Swear on This Life

When he looked up into my eyes, I thought I was going to cry too. He looked helpless and lost. “You’re not gonna leave me over this, are you? You won’t leave me for him?”


“No.” I shook my head. “I’ll stick by you.”


AT MY APARTMENT that night, Trevor called his parents and told them. They were completely supportive, insisting that they pay all the costs for rehab. His mother got on the internet and found a place that would take him in a week. He stayed the night and slept in my bed, but we only just kissed each other good night.

I spent the next several days helping Trevor get ready to leave for the month he’d be in rehab. He was distant, but I think it was the drugs and his looming fear of the struggle ahead of him.

I talked to Jase every night after I’d leave Trevor’s. We basically just laughed at all of his book tour adventures and the growing number of women who were trying to throw themselves at him on a daily basis. I told him Trevor was going to rehab, and instead of reminding me of the parallels to his book, he just said, “Well, at least he’s getting it taken care of.”

My copy of All the Roads Between sat on my dresser and taunted me all those days. I promised myself that I would wait to read it until Trevor left, when I would be all alone to think about the book and my life and what I wanted to do. I also knew I owed Professor James ten thousand words before I could show my face at work.

I drove Trevor to the rehab facility, which wasn’t too far from my apartment, and sat with him until he was all checked in. When it was time for him to go, he kissed me on the cheek. “I hope that we’re both thinking more clearly by the time I get out,” he said.

“Me too.”

“I love you, Emi.” It was the first time he had said it while looking me in the eye.

“I love you too.” There are so many ways to love. My foster family, my aunts, Cara, Trevor, and Jase had all taught me that.

I went home and opened All the Roads Between.





From All the Roads Between

“Emerson, can you wipe down tables one last time before you leave?”

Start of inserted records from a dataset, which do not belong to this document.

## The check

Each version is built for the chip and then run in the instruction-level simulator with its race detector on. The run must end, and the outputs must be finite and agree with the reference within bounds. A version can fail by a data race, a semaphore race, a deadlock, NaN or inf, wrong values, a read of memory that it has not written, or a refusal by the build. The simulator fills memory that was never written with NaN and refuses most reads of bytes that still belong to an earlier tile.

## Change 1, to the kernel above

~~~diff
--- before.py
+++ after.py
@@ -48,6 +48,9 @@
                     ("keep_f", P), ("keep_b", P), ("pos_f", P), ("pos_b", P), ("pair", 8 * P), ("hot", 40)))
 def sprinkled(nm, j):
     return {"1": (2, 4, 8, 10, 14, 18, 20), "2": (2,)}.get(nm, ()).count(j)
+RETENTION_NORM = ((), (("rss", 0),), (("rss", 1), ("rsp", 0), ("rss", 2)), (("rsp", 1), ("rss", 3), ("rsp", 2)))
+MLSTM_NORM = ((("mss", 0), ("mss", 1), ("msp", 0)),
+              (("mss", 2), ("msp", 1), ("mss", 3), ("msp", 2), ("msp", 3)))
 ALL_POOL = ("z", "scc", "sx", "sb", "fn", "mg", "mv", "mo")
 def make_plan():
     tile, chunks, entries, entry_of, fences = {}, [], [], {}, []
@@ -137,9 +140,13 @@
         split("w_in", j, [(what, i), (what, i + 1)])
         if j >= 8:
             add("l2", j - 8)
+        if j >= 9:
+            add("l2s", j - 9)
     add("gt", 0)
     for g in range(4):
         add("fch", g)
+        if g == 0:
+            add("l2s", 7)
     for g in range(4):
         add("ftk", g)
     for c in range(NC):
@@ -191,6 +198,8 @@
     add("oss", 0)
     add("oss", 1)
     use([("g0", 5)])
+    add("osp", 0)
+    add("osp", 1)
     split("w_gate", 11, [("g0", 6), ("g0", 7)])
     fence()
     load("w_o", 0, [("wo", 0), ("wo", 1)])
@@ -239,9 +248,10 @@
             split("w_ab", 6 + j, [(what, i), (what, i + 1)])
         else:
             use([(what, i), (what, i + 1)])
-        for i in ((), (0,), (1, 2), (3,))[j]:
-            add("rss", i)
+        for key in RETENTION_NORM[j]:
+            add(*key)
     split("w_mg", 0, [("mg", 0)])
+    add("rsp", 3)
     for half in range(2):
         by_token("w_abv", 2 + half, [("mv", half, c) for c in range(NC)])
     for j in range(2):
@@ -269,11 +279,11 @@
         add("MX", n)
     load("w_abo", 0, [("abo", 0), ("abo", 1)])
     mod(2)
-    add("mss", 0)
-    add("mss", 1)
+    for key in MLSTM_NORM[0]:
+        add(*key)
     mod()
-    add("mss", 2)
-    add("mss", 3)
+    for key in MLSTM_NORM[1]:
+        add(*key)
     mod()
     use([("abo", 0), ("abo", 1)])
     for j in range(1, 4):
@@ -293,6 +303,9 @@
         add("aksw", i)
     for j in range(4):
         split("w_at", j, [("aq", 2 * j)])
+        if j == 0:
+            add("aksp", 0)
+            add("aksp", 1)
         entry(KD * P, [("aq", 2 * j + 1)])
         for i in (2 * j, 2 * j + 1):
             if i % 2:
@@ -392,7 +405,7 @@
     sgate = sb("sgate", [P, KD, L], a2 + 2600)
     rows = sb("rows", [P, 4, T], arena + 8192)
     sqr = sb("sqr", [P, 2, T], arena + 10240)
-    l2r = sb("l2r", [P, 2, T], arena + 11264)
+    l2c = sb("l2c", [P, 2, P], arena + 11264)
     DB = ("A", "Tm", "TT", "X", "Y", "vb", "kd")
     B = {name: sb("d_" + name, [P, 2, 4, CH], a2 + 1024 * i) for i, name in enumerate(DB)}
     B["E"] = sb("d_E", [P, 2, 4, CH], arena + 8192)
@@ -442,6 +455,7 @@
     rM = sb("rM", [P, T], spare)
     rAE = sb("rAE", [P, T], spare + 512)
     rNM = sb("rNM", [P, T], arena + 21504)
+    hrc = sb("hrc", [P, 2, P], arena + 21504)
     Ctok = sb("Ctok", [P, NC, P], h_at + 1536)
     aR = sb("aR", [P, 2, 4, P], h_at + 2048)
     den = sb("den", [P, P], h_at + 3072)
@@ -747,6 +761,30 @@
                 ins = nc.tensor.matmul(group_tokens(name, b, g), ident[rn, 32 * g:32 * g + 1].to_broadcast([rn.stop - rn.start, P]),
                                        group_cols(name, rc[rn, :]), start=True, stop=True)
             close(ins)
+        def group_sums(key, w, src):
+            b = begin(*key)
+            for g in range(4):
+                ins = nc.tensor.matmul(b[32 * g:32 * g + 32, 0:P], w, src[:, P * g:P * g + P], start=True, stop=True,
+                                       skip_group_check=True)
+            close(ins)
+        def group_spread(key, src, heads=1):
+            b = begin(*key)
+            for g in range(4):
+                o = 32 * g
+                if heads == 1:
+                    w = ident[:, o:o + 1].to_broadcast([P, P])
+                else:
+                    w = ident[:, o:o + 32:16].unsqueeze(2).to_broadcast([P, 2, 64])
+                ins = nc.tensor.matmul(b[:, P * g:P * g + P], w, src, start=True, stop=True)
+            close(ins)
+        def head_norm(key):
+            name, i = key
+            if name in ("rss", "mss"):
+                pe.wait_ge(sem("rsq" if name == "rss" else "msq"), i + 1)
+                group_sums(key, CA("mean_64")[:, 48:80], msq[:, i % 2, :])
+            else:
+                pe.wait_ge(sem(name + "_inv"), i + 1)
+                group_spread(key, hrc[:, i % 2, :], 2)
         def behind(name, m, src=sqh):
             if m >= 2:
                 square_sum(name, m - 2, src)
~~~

“Sure,” I said to Cathy, the night manager at the diner where I worked. I had been working graveyard shifts there for over a month, so I had gotten used to the weird hours. Twenty-four-hour diners can attract some interesting people in the wee hours of the morning, but I didn’t mind—it was a job.

I’d leave the diner around six a.m., when the sun was coming up beyond the cornfield horizon. Sometimes I’d stand there, watching the sun rise, thinking about Neeble. I hadn’t driven out there since I had returned to New Clayton. I just couldn’t bring myself to go back. But that morning, as I stood there in the parking lot, I realized it was my birthday.

After finding Jackson’s book a month ago, I had thought about our adventures on the old dirt road. I’d thought about all the pain Jackson had endured too, losing his brother and losing me. I hadn’t celebrated my birthday in years, but that morning, as I pulled onto the highway headed toward Neeble, I made a pact with myself that I would face my fears. And if I saw Cal Junior, I’d run him over with my car, even though he was probably almost eighty years old by now.

I pulled onto El Monte Road as the sun crept higher in the sky. Each time I passed a mile marker, I called the number out loud. Right where old Carter’s egg ranch used to be was a pile of wood scraps next to the skeletal remains of the big chicken house. Beyond that were just miles of dirt and weeds until I got to the five-point-five-mile marker.

I gasped when I saw that there was still a mailbox there. I thought, Who in their right mind would want to live here? I pulled onto the dirt road, which had bumps in almost the same exact places it did thirty years before. When I got to the end and saw that the house Jax grew up in was still there, I almost peed my pants. There were two cars parked in front. I pulled off to the side, still about a hundred yards from the house. After turning the engine off and rolling down my window, I sat back and listened. I could hear the trickling sound of the creek, the loud buzzing of cicadas, and nothing else.

Closing my eyes, I thought about Jax and me playing explorers in the field. I could almost hear the triumphant voice of ten-year-old Jax joyously shouting at me as we chased each other around. I looked in the mirror at my pale eyes framed in heavy lines. I wished they were laugh lines, but they were only reminders of the sadness I had endured.